Книга: Пиши рьяно, редактируй резво: Полное руководство по работе над великим романом. Опыт писателей: от Аристотеля до Водолазкина
Назад: Яна Вагнер
Дальше: Максим Кантор

Кристина Гептинг

«Быть носителем идеалов — хорошо, главное, чтобы без фанатизма»

Кристина Гептинг — о сомнениях, ярком литературном дебюте и влиянии литературы на писателя.

— После победы в «Лицее» и выдвижении на «Нацбест» оказалось, что — далее цитирую — «…внимание к себе, как позитивное, так и негативное, людям моего склада переносить безболезненно для психики очень сложно». К чему ты оказалась не готова?

— Да я вообще, как выяснилось, не очень люблю внимание. В какой-то момент стало казаться, что и хвалят книгу не за то, и ругают не совсем справедливо. Сейчас хочется поменьше слышать, что там пишут и говорят о моей книге, потому что она мне самой немного надоела. Хочется идти дальше.

— И, продолжая вопрос: как твои тексты и твой главный на текущий момент текст повлияли на твою жизнь?

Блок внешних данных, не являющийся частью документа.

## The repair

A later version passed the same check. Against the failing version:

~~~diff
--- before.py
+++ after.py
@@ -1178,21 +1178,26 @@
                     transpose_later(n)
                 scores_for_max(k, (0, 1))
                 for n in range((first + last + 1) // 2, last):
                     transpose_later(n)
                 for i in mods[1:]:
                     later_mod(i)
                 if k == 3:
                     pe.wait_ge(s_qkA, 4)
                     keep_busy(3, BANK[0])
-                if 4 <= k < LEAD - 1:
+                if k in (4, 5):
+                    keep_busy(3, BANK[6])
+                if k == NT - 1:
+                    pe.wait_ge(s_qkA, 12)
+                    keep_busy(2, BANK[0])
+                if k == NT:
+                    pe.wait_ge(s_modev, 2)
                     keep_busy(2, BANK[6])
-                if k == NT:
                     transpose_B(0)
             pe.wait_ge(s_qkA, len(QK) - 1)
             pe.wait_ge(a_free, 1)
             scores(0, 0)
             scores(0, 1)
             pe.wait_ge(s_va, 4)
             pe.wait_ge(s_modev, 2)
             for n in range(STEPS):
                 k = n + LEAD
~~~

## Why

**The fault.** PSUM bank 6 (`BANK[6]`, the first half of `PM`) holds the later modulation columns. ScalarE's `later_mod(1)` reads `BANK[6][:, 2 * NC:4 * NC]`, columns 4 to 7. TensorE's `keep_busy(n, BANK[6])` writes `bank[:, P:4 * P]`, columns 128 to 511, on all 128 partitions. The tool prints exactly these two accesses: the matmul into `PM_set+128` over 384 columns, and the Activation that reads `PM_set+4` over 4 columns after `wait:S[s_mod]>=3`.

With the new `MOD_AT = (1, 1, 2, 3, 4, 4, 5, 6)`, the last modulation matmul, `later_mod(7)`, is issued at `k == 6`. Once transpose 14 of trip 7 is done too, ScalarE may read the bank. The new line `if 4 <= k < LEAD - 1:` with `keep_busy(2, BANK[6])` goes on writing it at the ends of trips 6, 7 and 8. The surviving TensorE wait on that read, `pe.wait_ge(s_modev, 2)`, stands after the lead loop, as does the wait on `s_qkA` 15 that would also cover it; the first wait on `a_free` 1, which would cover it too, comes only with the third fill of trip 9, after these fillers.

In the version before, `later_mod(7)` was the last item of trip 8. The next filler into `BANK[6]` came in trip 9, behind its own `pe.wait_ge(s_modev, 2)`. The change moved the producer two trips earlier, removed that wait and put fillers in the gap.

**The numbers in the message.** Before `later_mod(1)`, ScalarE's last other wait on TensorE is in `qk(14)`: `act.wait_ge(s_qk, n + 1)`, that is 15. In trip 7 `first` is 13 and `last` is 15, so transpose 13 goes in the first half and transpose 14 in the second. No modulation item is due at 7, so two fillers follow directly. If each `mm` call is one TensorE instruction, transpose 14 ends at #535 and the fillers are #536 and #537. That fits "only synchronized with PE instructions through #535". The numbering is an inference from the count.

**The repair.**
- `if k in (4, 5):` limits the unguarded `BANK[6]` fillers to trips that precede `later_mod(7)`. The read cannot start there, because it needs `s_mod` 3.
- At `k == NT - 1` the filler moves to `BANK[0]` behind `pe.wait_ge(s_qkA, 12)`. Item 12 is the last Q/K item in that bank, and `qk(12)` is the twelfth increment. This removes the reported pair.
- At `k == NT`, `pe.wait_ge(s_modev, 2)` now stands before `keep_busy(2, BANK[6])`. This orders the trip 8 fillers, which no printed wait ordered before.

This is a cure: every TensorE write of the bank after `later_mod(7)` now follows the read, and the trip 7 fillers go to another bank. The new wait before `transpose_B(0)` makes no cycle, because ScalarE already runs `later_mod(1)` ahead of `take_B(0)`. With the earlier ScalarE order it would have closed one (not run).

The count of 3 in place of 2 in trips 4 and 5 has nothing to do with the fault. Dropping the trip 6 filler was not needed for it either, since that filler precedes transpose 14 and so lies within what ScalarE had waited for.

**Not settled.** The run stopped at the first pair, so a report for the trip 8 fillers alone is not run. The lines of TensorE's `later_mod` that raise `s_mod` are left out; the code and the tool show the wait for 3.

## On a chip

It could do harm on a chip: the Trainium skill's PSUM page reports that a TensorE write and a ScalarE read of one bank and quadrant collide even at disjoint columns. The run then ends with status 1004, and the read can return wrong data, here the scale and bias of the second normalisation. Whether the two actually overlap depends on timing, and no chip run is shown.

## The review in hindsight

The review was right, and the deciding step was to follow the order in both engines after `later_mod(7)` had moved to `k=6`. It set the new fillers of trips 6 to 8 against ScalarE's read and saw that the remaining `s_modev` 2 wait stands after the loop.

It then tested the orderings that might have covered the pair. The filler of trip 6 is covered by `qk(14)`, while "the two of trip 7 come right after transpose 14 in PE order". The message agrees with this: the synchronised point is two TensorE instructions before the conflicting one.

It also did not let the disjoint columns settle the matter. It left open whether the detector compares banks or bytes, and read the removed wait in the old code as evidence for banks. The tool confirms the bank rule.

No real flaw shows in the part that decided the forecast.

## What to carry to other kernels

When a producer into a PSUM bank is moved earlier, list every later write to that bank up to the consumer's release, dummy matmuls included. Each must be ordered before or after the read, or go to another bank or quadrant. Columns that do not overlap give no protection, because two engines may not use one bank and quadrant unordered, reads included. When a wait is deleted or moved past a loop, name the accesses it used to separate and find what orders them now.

— «Плюс жизнь», конечно, сильно изменила и мою жизнь. Я давно пишу прозу, но в основном это были неудачные попытки, и я не скажу, что я даже предпринимала какие-то упорные попытки опубликоваться. С «Плюс жизнью» же было не так. Я верила в этот текст и знала, что он должен найти своего читателя. Собственно, главное, что изменилось, — то, что у меня теперь есть читатели. Наверное, их не очень много, но, учитывая, что раньше не было совсем, думаю, конверсия у меня очень хорошая. Теперь я знаю, что работаю не впустую. Впрочем, сейчас дебютный текст меня не вполне устраивает.

— Тебя не испугал успех?

— Если то, что со мной происходит, можно назвать успехом, то да, в какой-то степени испугал. Может, потому, что я никогда к нему особенно не стремилась.

— Не было ощущения, что ты получила некий аванс от мироздания? Теперь от тебя ждут новых ярких вещей, а это ответственность. Не страшно?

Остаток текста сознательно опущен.